So there’s a really horrific murder that’s been widely reported in the Oz media in the last couple of days. The reports of the murder are in fact so graphic that tabloid ambulance chasers around the world have picked it up with glee. In short it’s a particularly gruesome case of domestic violence, specifically intimate partner violence: about one woman is murdered every week in Australia by her intimate partner.
But no. The “great story” to come out of this is that the murdered woman was transgender. She was a woman of colour from Indonesia. She was working in the sex industry and was using her earnings to support her family in Indonesia, allowing her siblings to get educations. How do you think that aspect of the story was portrayed?
The answer, where the tabloid gutter press is concerned, was to deliberately choose a bikini glamour shot and splash that, along with a disgusting transphobic slur, across the front page of a major newspaper as though it was Page 3 of The Sun. The woman’s body was subjected to extreme indignity post mortem, but that gross offence to her person has been willingly continued by the sensationalist news media refusing to treat her like a human being worthy of basic respect in death.
There’s a time to talk about violence against women. There’s a time to talk about racial violence against people of non-Anglo appearance. There’s a time to talk about sexual violence against sex workers. There’s even a time to talk about violence against transgender people and in the particular case of female transgender sex workers, one can point out that transphobic terms found in the porn and sex industries are more for the ready consumption of the johns than for the self-determination and dignity of transgender people, if you really must go there.

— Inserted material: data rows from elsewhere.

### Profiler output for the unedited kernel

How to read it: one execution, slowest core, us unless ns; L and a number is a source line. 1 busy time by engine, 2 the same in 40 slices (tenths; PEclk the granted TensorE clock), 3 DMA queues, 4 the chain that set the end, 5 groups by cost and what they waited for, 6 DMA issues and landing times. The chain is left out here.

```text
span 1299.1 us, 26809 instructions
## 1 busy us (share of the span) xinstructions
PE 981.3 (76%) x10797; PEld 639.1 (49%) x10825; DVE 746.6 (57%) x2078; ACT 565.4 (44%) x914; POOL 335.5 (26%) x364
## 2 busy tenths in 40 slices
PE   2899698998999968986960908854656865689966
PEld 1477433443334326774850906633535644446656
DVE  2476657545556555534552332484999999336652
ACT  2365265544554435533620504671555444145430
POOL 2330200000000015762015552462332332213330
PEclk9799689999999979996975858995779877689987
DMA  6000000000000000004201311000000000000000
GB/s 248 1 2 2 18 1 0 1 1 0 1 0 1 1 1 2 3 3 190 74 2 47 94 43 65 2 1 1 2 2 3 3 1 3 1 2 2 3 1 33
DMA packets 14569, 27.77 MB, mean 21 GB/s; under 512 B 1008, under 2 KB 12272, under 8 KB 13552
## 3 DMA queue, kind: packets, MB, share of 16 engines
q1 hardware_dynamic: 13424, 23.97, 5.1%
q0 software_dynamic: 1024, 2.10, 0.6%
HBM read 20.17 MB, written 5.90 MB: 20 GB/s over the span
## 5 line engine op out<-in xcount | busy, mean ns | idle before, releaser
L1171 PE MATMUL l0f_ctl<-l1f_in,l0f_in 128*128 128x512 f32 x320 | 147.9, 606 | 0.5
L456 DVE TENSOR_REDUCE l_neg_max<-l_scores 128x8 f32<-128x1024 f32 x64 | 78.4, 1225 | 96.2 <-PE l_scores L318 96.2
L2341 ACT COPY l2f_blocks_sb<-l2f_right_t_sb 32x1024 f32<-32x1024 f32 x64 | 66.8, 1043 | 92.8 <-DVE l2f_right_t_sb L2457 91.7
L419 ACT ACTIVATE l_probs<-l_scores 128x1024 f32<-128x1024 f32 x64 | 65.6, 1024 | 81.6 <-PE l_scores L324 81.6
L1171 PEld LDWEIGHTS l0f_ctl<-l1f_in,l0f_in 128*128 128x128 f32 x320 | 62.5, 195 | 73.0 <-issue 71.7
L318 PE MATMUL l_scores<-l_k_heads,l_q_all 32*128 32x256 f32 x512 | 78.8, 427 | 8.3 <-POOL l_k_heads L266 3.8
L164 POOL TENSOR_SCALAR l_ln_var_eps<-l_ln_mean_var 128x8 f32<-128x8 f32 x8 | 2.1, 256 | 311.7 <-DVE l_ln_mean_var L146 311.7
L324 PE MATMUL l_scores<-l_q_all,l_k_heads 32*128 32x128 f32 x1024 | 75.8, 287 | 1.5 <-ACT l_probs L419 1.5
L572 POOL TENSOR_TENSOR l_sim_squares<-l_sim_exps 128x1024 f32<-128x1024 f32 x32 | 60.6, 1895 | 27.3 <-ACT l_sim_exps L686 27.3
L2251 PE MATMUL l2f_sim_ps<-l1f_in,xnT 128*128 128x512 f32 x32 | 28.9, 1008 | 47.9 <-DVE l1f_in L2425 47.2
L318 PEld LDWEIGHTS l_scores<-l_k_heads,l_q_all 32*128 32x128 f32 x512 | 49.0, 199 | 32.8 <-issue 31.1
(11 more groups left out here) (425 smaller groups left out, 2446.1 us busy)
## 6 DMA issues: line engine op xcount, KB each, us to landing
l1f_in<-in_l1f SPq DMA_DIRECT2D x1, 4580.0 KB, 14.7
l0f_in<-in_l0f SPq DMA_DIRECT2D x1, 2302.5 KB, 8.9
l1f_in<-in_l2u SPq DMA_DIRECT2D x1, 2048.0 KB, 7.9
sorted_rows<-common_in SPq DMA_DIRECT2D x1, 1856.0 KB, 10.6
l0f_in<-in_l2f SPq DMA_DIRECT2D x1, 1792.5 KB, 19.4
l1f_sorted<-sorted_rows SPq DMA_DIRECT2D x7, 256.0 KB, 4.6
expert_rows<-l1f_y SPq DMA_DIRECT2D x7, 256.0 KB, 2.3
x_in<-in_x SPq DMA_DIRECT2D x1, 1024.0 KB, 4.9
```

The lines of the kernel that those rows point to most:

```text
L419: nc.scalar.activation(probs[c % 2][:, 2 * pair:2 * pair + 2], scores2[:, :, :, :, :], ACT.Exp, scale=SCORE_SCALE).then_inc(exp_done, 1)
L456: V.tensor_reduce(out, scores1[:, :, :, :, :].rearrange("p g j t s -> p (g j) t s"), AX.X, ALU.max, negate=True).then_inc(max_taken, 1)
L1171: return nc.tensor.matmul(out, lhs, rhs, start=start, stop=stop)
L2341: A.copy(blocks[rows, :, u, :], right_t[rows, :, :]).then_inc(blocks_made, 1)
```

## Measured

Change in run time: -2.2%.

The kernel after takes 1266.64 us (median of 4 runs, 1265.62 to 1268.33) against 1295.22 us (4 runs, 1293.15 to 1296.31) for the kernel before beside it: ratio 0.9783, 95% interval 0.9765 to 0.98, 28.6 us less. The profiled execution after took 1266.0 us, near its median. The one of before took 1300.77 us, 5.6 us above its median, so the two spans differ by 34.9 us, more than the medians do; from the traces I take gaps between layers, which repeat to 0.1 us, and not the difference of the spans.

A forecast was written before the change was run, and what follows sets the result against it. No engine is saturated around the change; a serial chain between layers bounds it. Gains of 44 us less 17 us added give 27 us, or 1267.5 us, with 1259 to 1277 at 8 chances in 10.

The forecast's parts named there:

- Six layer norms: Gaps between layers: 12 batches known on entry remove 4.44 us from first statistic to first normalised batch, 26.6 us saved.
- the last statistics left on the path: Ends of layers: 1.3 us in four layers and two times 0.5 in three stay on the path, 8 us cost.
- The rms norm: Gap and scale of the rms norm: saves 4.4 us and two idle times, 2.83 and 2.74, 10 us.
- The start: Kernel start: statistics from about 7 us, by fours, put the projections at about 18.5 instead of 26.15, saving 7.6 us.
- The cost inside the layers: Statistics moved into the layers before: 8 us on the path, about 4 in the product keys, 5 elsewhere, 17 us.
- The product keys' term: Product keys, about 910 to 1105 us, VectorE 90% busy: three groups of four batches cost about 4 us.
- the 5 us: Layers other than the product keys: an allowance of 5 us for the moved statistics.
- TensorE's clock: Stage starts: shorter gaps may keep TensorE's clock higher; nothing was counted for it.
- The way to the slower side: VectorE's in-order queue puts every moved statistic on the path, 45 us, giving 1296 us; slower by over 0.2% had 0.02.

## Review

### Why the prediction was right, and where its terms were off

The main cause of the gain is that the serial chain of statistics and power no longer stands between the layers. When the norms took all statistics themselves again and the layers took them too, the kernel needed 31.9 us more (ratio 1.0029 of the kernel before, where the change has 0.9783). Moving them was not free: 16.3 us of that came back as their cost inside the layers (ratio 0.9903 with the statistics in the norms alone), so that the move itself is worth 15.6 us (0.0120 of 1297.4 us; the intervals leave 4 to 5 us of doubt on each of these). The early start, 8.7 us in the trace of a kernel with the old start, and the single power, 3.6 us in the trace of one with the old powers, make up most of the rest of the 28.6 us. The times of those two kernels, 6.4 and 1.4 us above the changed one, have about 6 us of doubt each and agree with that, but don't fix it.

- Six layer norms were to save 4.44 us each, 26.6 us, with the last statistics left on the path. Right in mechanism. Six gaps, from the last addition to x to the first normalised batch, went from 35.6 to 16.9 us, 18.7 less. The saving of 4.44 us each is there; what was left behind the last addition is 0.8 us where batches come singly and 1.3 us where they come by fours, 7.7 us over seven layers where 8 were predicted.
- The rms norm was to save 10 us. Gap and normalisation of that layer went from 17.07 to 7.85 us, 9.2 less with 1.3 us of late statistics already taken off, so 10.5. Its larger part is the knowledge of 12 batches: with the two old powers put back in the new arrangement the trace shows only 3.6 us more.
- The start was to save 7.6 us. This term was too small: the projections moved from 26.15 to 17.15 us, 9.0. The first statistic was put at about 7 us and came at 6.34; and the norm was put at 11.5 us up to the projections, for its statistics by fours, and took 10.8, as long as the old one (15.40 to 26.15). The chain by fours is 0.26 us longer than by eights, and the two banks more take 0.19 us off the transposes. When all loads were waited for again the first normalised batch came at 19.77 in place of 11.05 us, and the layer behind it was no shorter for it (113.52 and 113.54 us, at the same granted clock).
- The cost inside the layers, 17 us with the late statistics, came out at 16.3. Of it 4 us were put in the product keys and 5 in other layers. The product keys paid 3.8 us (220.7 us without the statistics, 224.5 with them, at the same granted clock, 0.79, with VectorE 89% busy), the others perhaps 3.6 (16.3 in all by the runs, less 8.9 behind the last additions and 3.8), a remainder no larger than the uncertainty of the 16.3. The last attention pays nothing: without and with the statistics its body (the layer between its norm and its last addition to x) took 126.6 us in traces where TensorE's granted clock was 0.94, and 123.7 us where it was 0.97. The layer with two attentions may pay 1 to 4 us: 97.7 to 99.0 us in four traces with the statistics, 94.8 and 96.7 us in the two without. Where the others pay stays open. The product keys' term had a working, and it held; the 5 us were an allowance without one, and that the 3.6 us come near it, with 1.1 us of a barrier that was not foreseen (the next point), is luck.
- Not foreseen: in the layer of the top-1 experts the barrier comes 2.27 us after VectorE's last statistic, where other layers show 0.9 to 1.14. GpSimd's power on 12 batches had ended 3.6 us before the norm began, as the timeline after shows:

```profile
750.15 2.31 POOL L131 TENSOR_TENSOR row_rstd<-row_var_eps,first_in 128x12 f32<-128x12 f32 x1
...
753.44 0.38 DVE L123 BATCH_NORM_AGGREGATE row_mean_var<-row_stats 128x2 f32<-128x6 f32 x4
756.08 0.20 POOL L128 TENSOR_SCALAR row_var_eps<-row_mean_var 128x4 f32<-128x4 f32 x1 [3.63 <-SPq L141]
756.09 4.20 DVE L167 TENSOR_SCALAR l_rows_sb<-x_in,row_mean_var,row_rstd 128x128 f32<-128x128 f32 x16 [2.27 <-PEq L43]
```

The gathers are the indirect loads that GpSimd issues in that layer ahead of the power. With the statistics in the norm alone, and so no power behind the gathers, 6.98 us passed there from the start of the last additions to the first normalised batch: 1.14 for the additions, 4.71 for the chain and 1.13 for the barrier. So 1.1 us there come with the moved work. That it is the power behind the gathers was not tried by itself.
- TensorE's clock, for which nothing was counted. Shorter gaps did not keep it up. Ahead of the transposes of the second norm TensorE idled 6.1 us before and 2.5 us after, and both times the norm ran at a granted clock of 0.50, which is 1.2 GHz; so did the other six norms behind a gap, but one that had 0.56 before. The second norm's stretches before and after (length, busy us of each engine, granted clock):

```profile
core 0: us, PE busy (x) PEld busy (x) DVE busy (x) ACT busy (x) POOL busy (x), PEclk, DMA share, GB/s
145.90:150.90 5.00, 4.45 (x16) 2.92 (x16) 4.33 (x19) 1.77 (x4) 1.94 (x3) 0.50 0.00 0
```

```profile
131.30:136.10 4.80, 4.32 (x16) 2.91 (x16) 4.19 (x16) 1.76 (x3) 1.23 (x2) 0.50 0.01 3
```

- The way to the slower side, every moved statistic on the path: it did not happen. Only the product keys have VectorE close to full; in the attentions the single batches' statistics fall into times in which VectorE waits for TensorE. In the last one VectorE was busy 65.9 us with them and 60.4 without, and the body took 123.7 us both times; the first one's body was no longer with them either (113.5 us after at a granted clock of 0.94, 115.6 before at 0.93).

But that is all beside the point. There is a sick culture that is happy to ignore an act of extreme violence by a man against a woman who happens to be his partner, and to substitute sordid speculation that reduces the deceased woman to her genitals, or what she did with them. That, too, is a form of extreme violence against women like Mayang Prasetyo.
What can you do?
• Sign this petition on change·org
• Write a complaint to the Press Council of Australia protesting gross transphobia that contravenes the newspapers’ own journalistic standards on the reporting of deceased people.
What shouldn’t you do?
• Join in a harassment campaign of the journalists. Their editors and sub-editors are responsible for the sick culture that not merely tolerates but merrily encourages gutter journalism like this – harassing the individuals who wrote the article won’t fix the toxic, abusive culture.
Further reading by responsible journalists:
• Clementine Ford in Daily Life: Mayang Prasetyo’s murder and the problem with domestic violence reporting
• Amy Gray in The Guardian: Neither job nor gender identity killed Mayang Prasetyo. She died because of a man who felt entitled to her
• Kate Doak in The Hoopla: Words Can Be Deadly — note that Kate is a trans woman and a journalist, which gives her condemnation of the transphobic reporting additional passion.
• Elise Brooks in The Conversation: How media reports affect trans people, and what should be done — I strongly presume that Elise, like Kate, is also a trans woman.
The source of the most transphobic reporting (widely syndicated through Australia) belatedly issued a flimsy unsatisfactory apology – a not-pology – which you can see being dismantled as a gutless craven fake here. The not-pology extended only as far as Mayang’s family and friends, and didn’t extend to anyone who might have suffered splash damage from being targeted by transphobia or whorephobia, or the general erasure of women affected by domestic violence.